Benchmarking FSDP vs. 3D Paralellism
Benchmarking FSDP with LLaMA Factory vs. 3D Parallelism with Nanotron
In my recent experiments, I compared two distributed training frameworks: LLaMA Factory using FSDP (Fully Sharded Data Parallelism) with accelerate
and Nanotron using 3D parallelism. Below, I summarize the benchmark results and share my observations. The model used in my experiments is meta-llama/Meta-Llama-3.1-8B.
Context
I came across a similar benchmark in a LightOn blog, where they trained a model with 2 billion parameters on a single node with 4x A100-64GB GPUs. The results are summarized in the table below:
Parallelism Type | Model | Batch Size | Block-wise Activation Recomputation | Throughput | TFLOPs |
---|---|---|---|---|---|
FSDP | 1.6B | 5 | Yes | 11,000 | 96.25 |
3D (DP=2, PP=2, TP=1) | 1.6B | 2 | Not supported | 4,880 | 51 |
I found these results very interesting. However, they could benefit from more comprehensive experiments for two key reasons:
- First, the training was conducted on only one node, which doesn’t account for the overhead introduced by inter-node communication.

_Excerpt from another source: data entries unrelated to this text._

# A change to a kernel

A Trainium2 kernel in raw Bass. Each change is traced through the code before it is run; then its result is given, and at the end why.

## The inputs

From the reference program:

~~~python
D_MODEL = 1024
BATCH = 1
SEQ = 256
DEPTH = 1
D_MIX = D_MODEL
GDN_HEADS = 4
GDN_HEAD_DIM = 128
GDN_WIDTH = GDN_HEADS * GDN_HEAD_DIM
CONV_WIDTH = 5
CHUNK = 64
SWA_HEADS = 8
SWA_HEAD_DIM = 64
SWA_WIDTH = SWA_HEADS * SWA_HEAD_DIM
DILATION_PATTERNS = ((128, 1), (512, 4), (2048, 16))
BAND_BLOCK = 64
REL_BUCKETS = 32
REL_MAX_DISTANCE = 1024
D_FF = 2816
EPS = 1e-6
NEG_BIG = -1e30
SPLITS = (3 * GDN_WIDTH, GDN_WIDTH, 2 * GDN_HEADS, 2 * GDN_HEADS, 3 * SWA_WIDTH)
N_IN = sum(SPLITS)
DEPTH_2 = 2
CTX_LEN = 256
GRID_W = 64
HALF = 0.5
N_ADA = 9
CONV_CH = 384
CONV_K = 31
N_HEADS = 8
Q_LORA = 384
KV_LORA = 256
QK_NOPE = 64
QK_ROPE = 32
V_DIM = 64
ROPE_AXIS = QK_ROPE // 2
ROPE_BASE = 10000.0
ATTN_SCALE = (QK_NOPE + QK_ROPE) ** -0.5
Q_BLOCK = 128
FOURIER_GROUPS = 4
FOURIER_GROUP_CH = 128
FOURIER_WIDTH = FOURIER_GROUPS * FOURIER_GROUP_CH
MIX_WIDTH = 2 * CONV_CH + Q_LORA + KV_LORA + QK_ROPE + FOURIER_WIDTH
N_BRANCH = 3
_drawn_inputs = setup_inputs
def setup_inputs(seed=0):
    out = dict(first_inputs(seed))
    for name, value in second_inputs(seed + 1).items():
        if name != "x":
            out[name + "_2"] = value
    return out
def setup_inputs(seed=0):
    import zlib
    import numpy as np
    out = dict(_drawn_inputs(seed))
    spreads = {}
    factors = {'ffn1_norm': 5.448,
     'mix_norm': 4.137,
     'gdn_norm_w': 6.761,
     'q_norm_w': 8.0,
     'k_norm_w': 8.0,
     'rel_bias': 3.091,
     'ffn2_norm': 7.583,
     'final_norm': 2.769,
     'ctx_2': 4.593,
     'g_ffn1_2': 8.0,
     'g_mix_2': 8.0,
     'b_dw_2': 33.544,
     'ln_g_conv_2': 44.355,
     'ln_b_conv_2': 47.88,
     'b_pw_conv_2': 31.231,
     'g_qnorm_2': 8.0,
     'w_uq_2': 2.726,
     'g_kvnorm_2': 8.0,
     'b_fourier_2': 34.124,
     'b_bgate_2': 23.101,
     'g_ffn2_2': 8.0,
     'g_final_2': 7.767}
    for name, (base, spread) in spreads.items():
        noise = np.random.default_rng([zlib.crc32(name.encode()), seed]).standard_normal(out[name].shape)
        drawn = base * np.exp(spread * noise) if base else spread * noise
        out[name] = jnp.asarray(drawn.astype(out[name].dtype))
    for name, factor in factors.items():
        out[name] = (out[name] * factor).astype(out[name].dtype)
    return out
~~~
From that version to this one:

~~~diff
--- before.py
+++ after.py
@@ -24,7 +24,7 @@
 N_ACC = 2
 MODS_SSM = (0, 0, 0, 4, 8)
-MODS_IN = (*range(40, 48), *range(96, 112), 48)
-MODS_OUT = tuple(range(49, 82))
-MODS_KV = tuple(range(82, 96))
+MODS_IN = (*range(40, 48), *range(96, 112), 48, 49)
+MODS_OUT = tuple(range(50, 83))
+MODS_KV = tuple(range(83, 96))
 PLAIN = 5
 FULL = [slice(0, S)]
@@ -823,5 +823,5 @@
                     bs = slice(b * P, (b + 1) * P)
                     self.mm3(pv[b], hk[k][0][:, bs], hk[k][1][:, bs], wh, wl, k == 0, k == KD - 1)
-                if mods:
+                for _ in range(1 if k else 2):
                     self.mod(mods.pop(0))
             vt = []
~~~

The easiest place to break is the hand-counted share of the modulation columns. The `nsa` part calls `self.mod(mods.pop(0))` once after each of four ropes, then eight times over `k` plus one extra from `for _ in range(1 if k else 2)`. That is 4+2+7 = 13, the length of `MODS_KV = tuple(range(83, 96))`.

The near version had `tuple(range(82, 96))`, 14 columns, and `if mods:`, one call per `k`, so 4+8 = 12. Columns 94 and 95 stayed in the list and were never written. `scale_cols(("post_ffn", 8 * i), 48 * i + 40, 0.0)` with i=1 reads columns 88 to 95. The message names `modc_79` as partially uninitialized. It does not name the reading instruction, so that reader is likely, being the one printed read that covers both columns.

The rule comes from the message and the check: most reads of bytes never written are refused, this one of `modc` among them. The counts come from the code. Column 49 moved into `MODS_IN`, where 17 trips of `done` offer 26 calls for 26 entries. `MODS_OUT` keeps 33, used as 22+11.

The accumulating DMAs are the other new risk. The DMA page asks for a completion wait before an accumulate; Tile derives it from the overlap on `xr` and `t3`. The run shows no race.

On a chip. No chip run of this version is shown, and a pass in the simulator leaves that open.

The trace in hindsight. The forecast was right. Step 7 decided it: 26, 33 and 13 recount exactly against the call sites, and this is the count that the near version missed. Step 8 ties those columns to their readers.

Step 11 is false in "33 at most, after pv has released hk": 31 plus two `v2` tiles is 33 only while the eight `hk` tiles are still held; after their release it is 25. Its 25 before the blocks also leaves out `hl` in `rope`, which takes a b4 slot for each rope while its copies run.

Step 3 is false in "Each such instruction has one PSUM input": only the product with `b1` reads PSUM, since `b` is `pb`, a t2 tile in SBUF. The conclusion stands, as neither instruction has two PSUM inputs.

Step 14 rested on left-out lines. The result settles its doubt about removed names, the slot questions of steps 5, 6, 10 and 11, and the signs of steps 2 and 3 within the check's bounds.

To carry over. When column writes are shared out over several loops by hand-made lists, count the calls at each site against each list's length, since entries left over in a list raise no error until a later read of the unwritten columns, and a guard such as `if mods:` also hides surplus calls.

- Second, the comparison was made using different global batch sizes, which makes the throughput not strictly comparable as the convergence rate could vary.
For these reasons, I conducted a more elaborate, though still incomplete, benchmark.
Benchmark Setup
Setup:
- H100 80GB GPUs
- GPUs per Node: 4
- Examples per GPU: 4
- Cutoff Length: 4096
Results:
# | Framework | Settings | Nodes | Gradient Accum. (global bs) | Throughput (tokens/s) |
---|---|---|---|---|---|
1 | LLaMA Factory | accelerate + FSDP | 4 | 1 (64) | 93.6K |
2 | Nanotron | DP=2, PP=1, TP=8 | 4 | 8 (64) | 83.3K |
3 | Nanotron | DP=4, PP=1, TP=4 | 4 | 4 (64) | 128K |
4 | Nanotron | DP=4, PP=2, TP=2 | 4 | 1 (16) | 49.2K |
5 | Nanotron | DP=4, PP=1, TP=4 | 4 | 1 (16) | 108K |
6 | Nanotron | DP=8, PP=1, TP=4 | 8 | 4 (128) | 253K |
7 | Nanotron | DP=4, PP=1, TP=8 | 8 | 8 (128) | 154K |
Observations
- Comparing lines 1 and 3, 3D(2D)-parallelism is 1.36 times more efficient than FSDP.
- Lines 1 and 5 demonstrate that even with lower gradient accumulation, 3D(2D)-parallelism can still achieve higher throughput.
- The comparisons between lines 2 and 3, as well as lines 6 and 7, suggest that the optimal TP is 4, which matches the number of GPUs per node.
- The throughput scales predictably with the number of nodes. As a rule of thumb, throughput can be approximated as
nnodes
* 23,405 tokens/s. - When using Nanotron with TP=4 and PP=1, throughput appears to scale as
nnodes
* 32,000 tokens/s when DP is increased. - There is a noticeable drop in throughput when using
PP > 1
. For example, with DP=4, PP=2, TP=2, throughput significantly drops to 49.2K tokens/s. - Increasing DP while holding TP=4 and PP=1 constant yields better throughput. With DP=8, throughput reached 253K tokens/s on 8 nodes.
Known Issues with Nanotron
While Nanotron shows promise in certain configurations, there are currently some known issues:
- Gradient Accumulation with PP > 1: There is a bug preventing gradient accumulation when using multinodes if
PP > 1
. You can track this issue here. - Checkpoint Resumption with PP > 1: Another bug exists that prevents resumption from checkpoints when
PP > 1
. This issue is being tracked here.
Acknowledgment
I would like to thank ChatGPT for helping refine the writing in this post.